Please report how many lines in the data underneath hold the word "does", with no other text.

Stored items from a collection

────────────────

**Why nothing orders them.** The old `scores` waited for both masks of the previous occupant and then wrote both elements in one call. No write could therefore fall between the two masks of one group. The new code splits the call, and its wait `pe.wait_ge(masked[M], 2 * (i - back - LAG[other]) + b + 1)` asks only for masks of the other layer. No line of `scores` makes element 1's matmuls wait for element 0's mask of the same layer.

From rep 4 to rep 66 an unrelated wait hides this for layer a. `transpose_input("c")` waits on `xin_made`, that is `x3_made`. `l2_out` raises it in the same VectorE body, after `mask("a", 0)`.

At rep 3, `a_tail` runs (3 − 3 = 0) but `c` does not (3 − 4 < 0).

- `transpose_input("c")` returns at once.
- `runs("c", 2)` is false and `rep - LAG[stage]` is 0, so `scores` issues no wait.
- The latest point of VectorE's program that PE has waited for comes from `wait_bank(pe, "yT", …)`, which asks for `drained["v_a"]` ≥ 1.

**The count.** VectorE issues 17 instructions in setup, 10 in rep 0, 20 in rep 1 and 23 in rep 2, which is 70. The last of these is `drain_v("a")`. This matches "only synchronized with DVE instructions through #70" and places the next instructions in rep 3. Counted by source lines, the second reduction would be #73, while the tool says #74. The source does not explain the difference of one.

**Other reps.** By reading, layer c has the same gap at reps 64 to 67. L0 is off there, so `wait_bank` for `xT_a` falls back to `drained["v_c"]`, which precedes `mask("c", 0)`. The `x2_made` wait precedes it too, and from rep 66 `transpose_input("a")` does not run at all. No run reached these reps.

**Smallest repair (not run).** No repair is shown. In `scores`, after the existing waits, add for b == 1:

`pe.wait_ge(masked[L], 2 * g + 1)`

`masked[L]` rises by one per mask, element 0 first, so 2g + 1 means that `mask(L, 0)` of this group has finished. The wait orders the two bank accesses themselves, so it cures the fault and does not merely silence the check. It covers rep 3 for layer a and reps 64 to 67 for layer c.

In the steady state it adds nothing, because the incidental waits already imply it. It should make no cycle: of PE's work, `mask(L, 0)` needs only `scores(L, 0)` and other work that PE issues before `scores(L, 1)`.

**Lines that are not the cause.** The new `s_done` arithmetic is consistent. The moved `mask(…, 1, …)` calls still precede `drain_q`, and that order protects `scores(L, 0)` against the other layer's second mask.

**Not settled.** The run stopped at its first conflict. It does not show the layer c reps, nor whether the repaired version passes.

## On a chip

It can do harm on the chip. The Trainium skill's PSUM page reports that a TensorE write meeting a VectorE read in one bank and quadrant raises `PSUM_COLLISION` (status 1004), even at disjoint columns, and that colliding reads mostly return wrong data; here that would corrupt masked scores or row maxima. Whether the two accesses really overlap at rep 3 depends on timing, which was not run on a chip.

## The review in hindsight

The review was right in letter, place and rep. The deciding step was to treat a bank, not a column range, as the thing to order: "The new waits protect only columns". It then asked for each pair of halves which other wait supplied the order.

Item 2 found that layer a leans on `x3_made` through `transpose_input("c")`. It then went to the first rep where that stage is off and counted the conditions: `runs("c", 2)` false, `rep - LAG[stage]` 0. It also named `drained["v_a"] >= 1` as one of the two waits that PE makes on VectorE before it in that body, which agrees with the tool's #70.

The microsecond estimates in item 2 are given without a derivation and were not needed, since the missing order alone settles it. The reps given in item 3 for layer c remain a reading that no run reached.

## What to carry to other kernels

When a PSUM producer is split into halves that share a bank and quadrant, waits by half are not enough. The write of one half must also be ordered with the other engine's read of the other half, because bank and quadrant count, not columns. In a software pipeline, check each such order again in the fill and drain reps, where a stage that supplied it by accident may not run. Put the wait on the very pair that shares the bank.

────────────────

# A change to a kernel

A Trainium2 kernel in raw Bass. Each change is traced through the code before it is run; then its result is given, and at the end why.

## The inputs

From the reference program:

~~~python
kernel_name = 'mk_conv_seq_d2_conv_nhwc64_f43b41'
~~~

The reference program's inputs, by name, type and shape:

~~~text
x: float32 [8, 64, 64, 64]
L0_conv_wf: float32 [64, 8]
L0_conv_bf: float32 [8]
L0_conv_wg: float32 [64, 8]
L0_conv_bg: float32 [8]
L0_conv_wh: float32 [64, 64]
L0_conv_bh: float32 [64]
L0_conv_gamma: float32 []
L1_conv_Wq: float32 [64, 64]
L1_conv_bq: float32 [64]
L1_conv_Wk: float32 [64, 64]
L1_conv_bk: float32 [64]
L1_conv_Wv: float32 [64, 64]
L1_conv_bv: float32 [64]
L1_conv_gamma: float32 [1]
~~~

────────────────

Exercise output:
5